天皇制は、神話という虚構に由来する天皇の権威によって人民を支配するための制度なのですから、それを廃止する目的は、あくまでも天皇制によって抑圧・支配されている人民の解放です。天皇制の廃止によって天皇や皇族が天皇制から“解放”されるとしても、それは人民が解放されることの反射的利益にすぎません。

たしかに、目的が「人民の解放」であろうと、「天皇や皇族の解放」の解放であろうと、結果は同じかもしれません。しかし、だからといって神話という虚構に由来する天皇の権威によって人民を支配するための制度であるという天皇制の本質を看過することは、知的不誠実であると言わざるを得ないでしょうし、知的不誠実であるのみならず、天皇や皇族の“人権”を心配する一方で天皇制によって踏みにじられている人民の人権を軽視ないし無視することは、まさに天皇制の本質的性格である身分差別にほかなりません。つまり、天皇制廃止の目的を「天皇や皇族の解放」であるとする論は、「天皇制の論理」にとらわれた思考の産物だといえます。

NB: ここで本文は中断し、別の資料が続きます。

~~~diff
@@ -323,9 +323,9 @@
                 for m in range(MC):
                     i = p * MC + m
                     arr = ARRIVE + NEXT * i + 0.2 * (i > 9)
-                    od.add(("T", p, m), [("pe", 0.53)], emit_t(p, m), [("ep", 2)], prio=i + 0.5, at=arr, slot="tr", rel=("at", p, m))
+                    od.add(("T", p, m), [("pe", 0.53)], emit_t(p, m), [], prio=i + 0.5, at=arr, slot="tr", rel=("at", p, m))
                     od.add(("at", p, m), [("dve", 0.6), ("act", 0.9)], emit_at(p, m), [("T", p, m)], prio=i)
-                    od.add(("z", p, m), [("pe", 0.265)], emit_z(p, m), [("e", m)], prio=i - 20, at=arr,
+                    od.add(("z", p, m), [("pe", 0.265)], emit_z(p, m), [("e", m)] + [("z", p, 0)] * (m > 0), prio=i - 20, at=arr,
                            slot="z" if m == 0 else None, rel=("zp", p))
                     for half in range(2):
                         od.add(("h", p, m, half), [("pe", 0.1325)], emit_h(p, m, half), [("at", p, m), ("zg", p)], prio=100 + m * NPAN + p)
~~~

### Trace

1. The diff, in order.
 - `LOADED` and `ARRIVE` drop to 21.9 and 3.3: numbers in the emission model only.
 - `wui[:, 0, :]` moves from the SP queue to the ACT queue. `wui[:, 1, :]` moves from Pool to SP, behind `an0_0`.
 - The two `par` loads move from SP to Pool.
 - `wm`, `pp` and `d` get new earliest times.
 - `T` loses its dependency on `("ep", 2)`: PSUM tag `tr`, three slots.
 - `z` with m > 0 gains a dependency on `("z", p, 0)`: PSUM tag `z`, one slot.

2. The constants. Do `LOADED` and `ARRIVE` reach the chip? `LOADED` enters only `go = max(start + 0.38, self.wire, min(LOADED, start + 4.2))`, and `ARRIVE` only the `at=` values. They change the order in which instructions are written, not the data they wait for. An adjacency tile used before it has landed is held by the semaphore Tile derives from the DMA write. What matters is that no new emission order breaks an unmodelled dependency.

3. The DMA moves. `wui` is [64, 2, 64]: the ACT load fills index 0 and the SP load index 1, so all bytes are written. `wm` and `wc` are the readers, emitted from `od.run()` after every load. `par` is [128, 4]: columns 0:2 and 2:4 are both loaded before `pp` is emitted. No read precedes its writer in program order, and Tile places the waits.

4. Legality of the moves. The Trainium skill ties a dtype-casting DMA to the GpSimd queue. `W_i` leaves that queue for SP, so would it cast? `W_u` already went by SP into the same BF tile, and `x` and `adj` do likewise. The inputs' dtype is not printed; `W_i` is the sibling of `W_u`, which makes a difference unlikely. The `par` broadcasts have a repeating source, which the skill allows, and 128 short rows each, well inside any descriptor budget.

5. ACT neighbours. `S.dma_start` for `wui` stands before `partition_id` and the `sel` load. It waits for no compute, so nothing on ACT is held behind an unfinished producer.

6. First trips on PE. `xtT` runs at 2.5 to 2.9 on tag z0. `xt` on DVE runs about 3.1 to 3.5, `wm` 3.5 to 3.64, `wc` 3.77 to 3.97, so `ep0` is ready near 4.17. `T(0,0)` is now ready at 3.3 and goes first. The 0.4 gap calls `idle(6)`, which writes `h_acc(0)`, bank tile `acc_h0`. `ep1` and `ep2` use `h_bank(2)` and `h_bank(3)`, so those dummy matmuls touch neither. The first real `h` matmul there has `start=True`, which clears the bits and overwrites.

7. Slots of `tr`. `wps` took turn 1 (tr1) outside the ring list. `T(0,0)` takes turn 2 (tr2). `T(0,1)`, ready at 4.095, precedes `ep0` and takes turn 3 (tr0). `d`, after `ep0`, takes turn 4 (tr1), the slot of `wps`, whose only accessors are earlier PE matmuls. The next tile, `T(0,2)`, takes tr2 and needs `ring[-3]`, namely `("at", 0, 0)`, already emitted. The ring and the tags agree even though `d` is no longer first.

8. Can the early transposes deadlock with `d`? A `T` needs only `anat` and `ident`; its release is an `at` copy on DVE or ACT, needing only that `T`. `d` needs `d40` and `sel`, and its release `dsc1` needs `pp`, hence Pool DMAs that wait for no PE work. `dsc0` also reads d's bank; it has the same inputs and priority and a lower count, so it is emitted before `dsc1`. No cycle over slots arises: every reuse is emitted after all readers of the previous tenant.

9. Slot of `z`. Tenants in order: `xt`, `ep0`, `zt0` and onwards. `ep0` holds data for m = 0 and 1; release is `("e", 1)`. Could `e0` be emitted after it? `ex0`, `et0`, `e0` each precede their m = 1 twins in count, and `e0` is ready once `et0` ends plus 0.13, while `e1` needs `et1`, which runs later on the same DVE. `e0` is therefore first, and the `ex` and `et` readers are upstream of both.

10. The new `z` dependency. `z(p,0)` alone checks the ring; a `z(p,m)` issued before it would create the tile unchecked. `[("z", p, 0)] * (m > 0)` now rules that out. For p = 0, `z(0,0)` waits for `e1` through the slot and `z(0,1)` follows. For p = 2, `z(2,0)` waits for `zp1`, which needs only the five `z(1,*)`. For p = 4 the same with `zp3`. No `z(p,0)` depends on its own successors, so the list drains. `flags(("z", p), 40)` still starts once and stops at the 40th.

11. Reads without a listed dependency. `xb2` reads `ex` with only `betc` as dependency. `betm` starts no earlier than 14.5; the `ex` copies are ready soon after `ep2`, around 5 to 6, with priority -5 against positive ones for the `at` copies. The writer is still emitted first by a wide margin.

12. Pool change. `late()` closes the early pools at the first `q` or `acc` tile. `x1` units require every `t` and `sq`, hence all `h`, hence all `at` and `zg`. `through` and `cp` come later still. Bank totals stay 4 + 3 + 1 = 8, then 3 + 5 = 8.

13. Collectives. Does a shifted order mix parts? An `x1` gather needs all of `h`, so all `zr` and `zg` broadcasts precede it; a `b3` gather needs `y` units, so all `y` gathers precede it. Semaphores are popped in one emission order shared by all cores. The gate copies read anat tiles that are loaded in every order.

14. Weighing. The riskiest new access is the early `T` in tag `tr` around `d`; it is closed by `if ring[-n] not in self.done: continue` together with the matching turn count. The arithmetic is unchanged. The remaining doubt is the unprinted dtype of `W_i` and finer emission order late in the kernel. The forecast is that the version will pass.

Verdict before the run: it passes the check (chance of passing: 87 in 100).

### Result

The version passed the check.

そして、人民の解放を目的としない天皇制廃止運動によって天皇制が廃止されたとしても、日本の真の民主化を実現することは決してできないでしょう。天皇や皇族の解放がもたらす“恩恵”として与えられる「民主化」など、アメリカから“恩恵”として与えられる「民主化」と同様、まがいものにすぎません。われわれ日本の人民は、自らの解放を志向してこそ、反民主主義的な支配制度である天皇制による支配からの脱却という、日本の真の民主化を勝ち取ることができるのです。